How Money & Banking Work (& why they're broken today) - Lyn Alden
TLDR published · watch on youtube ↗
The global financial system is currently broken, characterized by over 160 currencies that persistently dilute the savings and wages of the public to benefit corporate interests and government officials. This centralization, driven by technological evolution and fractional reserve banking, has created an unstable system of debt and hidden taxation that hampers individual financial autonomy.
Chapters
Chapter 1: Broken Money Intro
- Most of the world's 160+ currencies are designed to inflate, invisibly siphoning value from public savings to concentrated elite interests.

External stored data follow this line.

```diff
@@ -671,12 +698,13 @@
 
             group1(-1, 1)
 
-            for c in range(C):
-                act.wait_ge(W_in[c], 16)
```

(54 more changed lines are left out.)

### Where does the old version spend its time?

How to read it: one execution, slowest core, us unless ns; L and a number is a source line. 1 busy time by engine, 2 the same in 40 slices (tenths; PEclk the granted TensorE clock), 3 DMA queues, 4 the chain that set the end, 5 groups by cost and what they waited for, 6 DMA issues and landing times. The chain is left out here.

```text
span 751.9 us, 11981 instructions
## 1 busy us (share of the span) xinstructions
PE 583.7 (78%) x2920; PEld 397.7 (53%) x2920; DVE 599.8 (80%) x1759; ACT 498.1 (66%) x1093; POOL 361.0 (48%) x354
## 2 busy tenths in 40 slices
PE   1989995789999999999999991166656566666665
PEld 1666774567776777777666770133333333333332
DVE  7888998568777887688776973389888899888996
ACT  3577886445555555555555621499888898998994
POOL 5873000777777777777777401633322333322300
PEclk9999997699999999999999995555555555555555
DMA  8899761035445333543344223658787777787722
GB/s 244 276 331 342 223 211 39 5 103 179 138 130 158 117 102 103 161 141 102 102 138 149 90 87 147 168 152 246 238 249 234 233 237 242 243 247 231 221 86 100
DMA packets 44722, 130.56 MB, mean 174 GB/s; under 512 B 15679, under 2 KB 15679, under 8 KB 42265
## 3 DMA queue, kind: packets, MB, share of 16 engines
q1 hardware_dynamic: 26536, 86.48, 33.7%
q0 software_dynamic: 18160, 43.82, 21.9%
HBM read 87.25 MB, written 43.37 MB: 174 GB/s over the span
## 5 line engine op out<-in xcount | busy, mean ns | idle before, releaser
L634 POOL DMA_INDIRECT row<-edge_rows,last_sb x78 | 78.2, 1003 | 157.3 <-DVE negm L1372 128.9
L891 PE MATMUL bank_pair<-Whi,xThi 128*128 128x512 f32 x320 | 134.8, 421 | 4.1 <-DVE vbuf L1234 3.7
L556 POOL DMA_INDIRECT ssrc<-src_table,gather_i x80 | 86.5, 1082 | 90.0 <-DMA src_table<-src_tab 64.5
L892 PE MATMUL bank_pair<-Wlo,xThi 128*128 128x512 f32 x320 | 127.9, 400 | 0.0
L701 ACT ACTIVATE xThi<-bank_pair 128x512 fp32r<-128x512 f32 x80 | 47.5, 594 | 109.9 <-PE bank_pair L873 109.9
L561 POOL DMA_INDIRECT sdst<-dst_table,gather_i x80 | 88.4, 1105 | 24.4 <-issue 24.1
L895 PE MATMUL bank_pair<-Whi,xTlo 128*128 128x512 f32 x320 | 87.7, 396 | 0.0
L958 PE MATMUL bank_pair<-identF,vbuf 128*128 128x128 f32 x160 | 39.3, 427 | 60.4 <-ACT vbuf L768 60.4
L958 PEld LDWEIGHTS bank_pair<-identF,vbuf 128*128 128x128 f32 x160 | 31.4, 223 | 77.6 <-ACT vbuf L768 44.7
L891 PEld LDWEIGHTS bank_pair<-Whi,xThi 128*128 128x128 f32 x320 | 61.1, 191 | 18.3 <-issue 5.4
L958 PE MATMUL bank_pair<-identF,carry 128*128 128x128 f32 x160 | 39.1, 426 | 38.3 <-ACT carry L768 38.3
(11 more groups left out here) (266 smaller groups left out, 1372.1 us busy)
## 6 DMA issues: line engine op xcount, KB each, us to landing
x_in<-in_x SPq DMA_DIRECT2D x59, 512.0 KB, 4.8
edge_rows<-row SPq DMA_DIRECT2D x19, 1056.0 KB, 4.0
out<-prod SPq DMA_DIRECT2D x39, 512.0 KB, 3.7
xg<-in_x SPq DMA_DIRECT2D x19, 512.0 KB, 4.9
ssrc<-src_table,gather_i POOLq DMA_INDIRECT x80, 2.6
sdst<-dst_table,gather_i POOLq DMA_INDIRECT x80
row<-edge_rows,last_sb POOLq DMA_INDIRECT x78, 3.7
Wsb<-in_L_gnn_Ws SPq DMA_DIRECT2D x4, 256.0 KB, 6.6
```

- Central banks prioritize price increases over stability, undermining the fundamental role of money as a reliable store of value.

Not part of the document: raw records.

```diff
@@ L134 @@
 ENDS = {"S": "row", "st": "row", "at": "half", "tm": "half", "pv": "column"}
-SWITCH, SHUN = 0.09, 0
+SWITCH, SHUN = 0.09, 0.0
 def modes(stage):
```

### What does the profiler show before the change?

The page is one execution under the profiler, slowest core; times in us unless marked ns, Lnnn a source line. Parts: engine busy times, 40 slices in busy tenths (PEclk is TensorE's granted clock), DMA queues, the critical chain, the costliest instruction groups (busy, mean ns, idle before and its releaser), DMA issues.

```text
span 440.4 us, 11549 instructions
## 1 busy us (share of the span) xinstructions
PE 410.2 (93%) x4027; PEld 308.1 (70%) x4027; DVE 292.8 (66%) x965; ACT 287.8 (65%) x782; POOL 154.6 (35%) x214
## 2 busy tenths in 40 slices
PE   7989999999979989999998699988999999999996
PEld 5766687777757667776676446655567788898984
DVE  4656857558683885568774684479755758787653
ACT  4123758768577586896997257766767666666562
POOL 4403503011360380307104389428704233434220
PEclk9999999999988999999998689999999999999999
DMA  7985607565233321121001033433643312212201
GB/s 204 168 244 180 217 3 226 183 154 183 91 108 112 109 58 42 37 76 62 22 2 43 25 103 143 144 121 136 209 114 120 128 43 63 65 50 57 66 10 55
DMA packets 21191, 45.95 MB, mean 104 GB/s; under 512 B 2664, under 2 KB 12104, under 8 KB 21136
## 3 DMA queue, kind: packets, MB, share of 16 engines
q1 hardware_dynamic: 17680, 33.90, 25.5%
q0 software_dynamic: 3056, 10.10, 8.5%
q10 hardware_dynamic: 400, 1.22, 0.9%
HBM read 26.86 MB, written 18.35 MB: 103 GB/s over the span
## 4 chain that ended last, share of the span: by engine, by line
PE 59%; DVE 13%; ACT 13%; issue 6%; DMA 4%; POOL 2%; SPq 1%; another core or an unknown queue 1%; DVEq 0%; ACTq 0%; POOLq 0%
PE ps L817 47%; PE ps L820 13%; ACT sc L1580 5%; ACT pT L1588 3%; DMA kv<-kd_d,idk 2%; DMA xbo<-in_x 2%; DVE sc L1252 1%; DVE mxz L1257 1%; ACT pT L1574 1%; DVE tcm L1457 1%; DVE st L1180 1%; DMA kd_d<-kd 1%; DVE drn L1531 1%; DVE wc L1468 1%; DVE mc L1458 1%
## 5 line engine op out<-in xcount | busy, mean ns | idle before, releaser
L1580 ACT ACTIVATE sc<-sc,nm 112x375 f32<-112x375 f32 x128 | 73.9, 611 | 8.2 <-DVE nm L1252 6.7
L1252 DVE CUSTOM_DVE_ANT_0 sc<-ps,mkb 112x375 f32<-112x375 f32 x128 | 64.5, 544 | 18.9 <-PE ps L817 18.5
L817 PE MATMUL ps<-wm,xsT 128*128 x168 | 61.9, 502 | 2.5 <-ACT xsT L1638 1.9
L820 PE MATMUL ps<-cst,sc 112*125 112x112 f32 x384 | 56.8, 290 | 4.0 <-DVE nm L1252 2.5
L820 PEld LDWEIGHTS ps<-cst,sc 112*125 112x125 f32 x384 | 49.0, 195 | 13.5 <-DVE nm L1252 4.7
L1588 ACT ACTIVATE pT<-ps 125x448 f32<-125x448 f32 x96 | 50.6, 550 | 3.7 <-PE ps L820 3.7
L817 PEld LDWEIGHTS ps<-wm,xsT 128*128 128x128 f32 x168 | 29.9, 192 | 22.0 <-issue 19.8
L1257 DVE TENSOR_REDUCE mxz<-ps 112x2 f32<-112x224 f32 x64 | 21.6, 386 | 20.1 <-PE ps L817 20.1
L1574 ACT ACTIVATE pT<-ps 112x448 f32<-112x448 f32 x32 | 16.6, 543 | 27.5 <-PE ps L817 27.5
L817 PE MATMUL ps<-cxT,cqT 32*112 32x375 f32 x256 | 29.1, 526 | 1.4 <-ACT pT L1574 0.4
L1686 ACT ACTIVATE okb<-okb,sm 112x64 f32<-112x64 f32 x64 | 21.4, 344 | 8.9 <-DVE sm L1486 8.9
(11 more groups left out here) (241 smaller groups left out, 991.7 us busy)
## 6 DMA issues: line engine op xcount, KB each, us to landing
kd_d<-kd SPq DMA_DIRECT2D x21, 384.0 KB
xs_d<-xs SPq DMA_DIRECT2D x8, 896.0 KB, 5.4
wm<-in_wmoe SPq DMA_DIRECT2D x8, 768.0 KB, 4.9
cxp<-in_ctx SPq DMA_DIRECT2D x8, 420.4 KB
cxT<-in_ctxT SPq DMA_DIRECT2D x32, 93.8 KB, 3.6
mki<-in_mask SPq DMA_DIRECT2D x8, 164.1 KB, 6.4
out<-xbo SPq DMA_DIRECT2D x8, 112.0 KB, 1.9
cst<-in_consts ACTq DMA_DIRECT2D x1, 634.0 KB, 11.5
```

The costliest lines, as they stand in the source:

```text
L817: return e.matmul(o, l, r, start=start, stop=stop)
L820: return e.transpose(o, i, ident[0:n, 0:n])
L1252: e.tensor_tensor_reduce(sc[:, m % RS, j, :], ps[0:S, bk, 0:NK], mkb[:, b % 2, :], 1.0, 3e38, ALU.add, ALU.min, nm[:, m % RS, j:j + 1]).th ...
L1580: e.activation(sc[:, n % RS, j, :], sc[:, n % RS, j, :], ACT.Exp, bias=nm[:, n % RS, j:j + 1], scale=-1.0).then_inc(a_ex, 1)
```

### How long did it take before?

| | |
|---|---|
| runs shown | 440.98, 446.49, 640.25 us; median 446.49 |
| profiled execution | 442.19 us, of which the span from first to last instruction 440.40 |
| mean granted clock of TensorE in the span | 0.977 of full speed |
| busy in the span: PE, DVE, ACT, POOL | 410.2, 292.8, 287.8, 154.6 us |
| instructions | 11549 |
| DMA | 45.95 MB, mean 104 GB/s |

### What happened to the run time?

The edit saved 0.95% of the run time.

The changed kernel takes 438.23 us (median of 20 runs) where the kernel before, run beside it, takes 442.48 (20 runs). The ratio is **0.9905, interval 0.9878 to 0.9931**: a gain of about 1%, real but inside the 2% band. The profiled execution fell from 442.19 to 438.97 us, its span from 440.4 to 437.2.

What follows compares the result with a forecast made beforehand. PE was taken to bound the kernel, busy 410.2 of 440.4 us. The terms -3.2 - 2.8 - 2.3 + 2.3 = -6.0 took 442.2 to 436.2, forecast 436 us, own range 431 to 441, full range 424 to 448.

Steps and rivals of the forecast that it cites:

- Financial systems are often opaque, favoring those with proximity to money creation while leaving the public to deal with debt and polarization.
Chapter 2: What is Money?
- Money evolved from inefficient barter systems to commodity-based money (like shell beads, gold, and silver) to solve for portability, durability, and scarcity.
- Credit systems emerged to manage transactions, acting as a "social ledger" that relies on trust or authority.

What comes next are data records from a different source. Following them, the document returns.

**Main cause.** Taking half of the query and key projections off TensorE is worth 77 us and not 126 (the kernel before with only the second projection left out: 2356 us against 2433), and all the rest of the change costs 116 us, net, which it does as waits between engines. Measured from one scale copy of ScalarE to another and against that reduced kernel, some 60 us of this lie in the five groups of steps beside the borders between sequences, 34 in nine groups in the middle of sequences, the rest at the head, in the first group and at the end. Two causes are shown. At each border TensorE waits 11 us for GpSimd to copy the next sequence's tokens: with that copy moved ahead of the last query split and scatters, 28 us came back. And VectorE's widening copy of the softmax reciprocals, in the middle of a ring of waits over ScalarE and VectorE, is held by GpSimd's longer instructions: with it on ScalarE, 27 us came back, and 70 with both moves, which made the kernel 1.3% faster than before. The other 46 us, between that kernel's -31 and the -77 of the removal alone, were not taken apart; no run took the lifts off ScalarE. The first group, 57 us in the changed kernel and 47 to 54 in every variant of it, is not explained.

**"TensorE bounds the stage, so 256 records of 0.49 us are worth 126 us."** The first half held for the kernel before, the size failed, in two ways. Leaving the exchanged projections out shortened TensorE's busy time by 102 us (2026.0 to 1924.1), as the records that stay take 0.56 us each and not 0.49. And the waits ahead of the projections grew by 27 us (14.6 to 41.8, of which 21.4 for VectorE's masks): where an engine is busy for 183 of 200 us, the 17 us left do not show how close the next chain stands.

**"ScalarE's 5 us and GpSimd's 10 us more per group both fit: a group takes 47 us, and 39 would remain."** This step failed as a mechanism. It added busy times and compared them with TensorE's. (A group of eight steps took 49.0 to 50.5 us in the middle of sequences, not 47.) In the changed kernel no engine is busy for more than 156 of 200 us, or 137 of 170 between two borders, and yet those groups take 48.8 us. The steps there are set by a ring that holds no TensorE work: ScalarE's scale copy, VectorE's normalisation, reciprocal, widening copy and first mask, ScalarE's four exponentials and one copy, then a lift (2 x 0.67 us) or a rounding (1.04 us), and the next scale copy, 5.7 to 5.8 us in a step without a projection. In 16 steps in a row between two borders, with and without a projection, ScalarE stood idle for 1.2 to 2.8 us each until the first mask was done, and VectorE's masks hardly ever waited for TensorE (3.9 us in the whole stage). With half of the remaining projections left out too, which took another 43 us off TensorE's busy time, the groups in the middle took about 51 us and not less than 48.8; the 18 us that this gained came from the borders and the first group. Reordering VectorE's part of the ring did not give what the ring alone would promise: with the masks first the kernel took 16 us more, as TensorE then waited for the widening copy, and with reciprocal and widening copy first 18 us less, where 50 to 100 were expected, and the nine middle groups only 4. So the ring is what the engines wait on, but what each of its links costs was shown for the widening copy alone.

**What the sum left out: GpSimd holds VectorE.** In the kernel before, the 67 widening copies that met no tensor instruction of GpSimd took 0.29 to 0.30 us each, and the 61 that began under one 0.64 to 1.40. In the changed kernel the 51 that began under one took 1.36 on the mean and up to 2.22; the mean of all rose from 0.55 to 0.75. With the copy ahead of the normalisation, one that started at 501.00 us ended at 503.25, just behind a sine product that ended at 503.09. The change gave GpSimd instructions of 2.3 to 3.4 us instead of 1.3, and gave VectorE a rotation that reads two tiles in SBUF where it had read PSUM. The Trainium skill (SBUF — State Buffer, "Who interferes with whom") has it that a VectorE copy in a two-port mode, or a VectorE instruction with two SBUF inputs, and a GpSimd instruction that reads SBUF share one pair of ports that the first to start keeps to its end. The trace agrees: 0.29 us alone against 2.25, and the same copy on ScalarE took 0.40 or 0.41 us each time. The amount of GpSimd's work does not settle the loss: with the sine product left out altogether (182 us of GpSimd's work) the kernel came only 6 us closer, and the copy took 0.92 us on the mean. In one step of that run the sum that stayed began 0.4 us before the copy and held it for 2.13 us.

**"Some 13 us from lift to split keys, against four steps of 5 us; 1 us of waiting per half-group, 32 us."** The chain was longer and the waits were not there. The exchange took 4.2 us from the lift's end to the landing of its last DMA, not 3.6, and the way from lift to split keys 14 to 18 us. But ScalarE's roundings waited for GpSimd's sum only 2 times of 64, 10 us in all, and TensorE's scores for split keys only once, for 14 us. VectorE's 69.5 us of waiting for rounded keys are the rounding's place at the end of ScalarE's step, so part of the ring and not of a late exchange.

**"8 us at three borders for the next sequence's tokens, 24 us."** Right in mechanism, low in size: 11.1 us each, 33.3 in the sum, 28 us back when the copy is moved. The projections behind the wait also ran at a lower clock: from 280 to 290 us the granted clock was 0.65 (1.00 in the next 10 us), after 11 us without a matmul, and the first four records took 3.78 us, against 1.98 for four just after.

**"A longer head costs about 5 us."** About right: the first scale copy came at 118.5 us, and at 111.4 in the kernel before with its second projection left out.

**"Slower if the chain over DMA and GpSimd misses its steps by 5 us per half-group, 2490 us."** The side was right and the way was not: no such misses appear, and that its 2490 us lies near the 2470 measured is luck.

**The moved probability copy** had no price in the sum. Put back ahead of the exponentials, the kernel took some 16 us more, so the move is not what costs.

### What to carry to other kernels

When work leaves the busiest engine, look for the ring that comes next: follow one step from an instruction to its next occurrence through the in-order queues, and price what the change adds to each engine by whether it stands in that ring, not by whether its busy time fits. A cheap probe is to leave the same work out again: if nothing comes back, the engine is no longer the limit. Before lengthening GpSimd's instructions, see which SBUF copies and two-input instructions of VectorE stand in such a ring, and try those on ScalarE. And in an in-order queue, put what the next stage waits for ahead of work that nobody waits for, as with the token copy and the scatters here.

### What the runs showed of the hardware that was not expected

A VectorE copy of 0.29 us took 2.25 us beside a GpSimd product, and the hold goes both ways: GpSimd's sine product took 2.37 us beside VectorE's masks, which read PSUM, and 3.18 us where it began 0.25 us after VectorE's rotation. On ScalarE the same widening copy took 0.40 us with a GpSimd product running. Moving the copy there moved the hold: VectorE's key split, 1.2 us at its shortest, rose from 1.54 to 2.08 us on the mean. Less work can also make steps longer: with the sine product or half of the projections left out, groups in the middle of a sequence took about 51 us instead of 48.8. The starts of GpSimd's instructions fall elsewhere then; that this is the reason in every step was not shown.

- Ultimately, money is a ledger for payments and savings, traditionally governed either by natural laws (commodity money) or human agreements (credit).
Chapter 3: The Rise of Banking
- Banking evolved from medieval systems like hawala to modern fractional reserve banking, which creates economic efficiency but introduces systemic risk.
- Full reserve banking offers stability by matching asset durations, but modern history has favored fractional reserve systems prone to catastrophic failure.
- Central banks were established to act as backstops for these fragile systems, often resorting to currency devaluation when reserves cannot cover the excessive claims created by bank lending.
Chapter 4: The Global Financial System
- The international gold standard (1871–1914) unified trade until war-time spending and debt led to the abandonment of gold backing.
- The Bretton Woods era and the subsequent Petrodollar system cemented the US dollar's role as the global reserve currency, creating a system of deep reliance on US monetary policy.
- These transitions consistently moved toward more abstraction, allowing governments to print money without the limitations of physical gold reserves.
Chapter 5: Centralization & Abstraction
- Technological advancements like the telegraph enabled global financial connectivity but simultaneously centralized power in the hands of central banks.
- Currency instability is rampant; many nations face persistent high inflation or hyperinflation, trapping citizens in cycles of devaluation.
- Negative interest rates and massive debt expansion by wealthy nations demonstrate how current systems invert incentives and erode the purchasing power of the average citizen.
Chapter 6: Open-Source Money
- Bitcoin provides an alternative to the broken, centralized fiat model by offering a permissionless, decentralized, and open-source digital ledger.
- Through proof-of-work, Bitcoin solves the speed-gap between transactions and settlements without requiring a central intermediary or credit-based trust.
- The future presents a fork: either increased state control through Central Bank Digital Currencies (CBDCs) or a shift toward decentralized, deflationary money that empowers individuals across borders.